When you get into that cycle of paralysing anxiety and self-loathing, you simply don’t value yourself enough to do these basic things. It’s easy to call people lazy — especially if they sleep all day and live in mess on top of mess — but as the shame surrounding your lifestyle worsens, and is only reinforced by comments of disgust on social media, you become more susceptible to falling deeper and deeper into that cycle.
You’ll start off feeling disgusting and worthless, and end up neglecting yourself. This will go on for a while until one day you read comments online where those in similar situations to you are called disgusting and worthless, only further feeding into the spiral of sadness and shame which led to you neglecting yourself in the first place.
The saddest part is, a lot of these admissions and videos find their way on the internet because that person themselves has chosen to be open.
They made the critical mistake of thinking that when society encourages us to talk about mental health, that means they can actually talk about it.
So, these posters explain the sense of pride they have for brushing their teeth for the first time in months; talk about the socially taboo intrusive thoughts that plague their mind; or agree to be filmed after plucking up enough courage to seek help for their matted hair or trash-filled house. And all they get in return is exactly what they feared, with the support that they were promised coming few and far in between the onslaught of disgust and shaming for the way their mental illnesses affect their lives.
Watching all of this as a digital bystander — and experiencing for myself how conditional mental health support can be — was enough for me to hide those parts of my mental health forever. But I don’t think people commit to these platitudes in bad faith.
When they share those pretty little infographics or tell you that they’re always here to listen about mental illness, they do mean it.
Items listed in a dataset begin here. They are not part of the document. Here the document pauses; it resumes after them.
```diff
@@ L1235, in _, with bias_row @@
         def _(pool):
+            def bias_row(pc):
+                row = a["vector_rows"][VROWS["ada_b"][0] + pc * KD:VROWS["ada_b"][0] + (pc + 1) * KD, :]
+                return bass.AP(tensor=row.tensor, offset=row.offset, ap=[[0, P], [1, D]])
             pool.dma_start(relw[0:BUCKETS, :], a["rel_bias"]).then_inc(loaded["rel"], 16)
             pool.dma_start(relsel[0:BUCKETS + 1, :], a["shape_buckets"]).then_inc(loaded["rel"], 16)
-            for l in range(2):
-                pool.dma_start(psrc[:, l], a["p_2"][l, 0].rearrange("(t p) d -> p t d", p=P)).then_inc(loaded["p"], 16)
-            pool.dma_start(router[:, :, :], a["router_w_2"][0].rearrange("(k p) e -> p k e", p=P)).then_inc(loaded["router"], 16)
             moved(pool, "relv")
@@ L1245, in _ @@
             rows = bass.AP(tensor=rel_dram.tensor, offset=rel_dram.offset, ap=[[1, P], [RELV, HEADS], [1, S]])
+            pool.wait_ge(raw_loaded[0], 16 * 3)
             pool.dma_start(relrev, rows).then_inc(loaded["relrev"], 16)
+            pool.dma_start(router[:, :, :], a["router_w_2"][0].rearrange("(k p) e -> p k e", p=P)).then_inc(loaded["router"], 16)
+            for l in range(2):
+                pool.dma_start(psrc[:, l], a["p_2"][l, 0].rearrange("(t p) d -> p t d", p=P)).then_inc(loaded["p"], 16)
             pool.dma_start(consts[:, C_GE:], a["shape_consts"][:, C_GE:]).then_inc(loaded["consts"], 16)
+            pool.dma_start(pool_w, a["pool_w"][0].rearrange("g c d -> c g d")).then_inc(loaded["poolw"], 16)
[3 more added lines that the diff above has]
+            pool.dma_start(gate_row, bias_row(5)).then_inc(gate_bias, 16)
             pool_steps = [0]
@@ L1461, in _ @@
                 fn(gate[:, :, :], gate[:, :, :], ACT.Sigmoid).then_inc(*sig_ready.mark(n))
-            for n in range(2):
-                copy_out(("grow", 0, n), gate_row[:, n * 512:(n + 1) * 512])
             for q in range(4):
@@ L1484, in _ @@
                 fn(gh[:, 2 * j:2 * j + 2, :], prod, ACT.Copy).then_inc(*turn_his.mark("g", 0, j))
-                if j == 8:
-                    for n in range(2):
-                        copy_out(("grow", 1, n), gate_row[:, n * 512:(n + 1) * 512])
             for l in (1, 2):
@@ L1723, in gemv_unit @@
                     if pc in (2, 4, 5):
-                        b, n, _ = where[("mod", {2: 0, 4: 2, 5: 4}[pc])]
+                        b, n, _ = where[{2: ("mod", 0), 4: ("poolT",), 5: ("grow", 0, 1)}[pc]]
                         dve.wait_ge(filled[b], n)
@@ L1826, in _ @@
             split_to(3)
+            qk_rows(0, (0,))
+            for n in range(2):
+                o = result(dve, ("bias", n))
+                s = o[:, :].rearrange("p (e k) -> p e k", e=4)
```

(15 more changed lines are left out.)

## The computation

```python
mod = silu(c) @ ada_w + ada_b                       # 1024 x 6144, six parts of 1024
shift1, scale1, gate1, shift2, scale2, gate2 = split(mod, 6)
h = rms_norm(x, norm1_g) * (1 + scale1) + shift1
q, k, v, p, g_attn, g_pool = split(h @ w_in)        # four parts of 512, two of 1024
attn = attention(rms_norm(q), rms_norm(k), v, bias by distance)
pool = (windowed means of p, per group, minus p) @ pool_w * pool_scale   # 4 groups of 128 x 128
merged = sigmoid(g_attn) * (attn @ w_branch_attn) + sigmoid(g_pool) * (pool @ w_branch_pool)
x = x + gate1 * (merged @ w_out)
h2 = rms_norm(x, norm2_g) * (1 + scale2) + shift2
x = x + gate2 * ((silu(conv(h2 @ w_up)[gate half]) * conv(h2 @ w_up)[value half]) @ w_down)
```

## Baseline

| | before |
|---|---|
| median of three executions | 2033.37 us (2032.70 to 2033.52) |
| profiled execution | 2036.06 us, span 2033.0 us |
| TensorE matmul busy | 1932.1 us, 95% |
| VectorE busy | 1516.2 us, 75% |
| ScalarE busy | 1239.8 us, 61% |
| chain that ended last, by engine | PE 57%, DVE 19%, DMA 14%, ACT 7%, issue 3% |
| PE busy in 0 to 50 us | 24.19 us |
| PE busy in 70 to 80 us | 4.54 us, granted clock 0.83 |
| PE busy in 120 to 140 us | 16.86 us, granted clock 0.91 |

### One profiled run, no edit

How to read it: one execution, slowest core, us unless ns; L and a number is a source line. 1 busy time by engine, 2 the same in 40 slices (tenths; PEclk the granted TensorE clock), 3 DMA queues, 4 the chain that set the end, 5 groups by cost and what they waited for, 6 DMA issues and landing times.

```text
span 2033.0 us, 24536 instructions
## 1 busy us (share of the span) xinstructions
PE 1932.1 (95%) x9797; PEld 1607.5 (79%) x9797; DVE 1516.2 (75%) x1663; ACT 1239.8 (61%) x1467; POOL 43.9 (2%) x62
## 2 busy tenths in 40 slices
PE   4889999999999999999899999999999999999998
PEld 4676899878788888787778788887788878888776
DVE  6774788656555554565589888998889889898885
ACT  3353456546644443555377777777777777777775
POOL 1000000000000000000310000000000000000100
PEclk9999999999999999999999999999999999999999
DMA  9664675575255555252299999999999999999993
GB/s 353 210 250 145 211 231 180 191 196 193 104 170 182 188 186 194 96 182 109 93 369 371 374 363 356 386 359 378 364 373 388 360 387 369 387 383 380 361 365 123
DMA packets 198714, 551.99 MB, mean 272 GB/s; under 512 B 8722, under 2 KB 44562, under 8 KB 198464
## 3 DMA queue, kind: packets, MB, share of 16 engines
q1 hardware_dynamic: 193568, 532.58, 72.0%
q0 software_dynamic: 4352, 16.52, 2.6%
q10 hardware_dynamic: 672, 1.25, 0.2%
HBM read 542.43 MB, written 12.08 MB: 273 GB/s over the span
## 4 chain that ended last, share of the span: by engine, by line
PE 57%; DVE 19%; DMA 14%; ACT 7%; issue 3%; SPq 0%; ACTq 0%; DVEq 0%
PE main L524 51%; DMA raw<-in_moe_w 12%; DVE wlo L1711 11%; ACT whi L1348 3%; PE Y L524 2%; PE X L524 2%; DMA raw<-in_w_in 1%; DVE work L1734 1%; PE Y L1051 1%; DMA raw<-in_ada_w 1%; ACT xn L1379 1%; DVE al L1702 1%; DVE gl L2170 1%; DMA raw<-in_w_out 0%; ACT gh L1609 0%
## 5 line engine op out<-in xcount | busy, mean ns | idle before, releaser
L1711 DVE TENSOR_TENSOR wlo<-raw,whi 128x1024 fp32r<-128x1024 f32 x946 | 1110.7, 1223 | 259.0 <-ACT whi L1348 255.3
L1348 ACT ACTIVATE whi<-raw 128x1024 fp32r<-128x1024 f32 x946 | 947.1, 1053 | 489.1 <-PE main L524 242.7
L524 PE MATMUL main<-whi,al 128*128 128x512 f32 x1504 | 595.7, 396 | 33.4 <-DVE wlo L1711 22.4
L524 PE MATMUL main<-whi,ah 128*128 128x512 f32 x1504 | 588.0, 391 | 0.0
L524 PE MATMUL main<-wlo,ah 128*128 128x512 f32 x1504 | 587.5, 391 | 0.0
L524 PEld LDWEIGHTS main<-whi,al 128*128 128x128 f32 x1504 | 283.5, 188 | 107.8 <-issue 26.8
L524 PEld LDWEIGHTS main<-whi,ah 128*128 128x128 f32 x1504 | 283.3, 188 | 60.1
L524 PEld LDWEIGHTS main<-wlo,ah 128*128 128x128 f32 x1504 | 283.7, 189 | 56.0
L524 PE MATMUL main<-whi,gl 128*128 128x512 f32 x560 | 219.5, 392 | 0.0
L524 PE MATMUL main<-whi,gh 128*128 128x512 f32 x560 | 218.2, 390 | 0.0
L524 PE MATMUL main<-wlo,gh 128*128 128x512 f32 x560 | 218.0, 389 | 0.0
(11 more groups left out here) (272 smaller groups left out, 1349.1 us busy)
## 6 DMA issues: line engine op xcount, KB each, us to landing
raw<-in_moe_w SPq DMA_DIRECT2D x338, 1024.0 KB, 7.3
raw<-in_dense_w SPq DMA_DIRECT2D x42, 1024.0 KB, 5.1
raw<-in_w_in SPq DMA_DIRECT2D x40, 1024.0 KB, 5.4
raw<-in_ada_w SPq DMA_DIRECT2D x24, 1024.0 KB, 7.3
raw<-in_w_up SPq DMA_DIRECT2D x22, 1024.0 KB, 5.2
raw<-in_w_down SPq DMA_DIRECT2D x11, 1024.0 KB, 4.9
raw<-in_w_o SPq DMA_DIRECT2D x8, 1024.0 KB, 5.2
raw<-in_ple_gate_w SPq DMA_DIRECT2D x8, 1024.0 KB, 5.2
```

Most of them do, anyway.
The problem is, societal mental health literacy hasn’t evolved much beyond the “your scars are beautiful” days of Tumblr.
We might try to pretend otherwise, but our collective inability to admit that mental health can be gross sometimes demonstrates that we still can’t shake that little bit of romanticism underpinning mental illness.
As comedian Rachel Bloom points out, a “sexy French depression” like we see in movies will garner a hell of a lot more sympathy than “I haven’t had a wash in two weeks” depression.
But the cycle of shame will never end if we don’t break it, and at least if we normalise the latter a little, then that’s at least a start.
Things might be a bit grim sometimes, but that’s okay. You’re trying your best.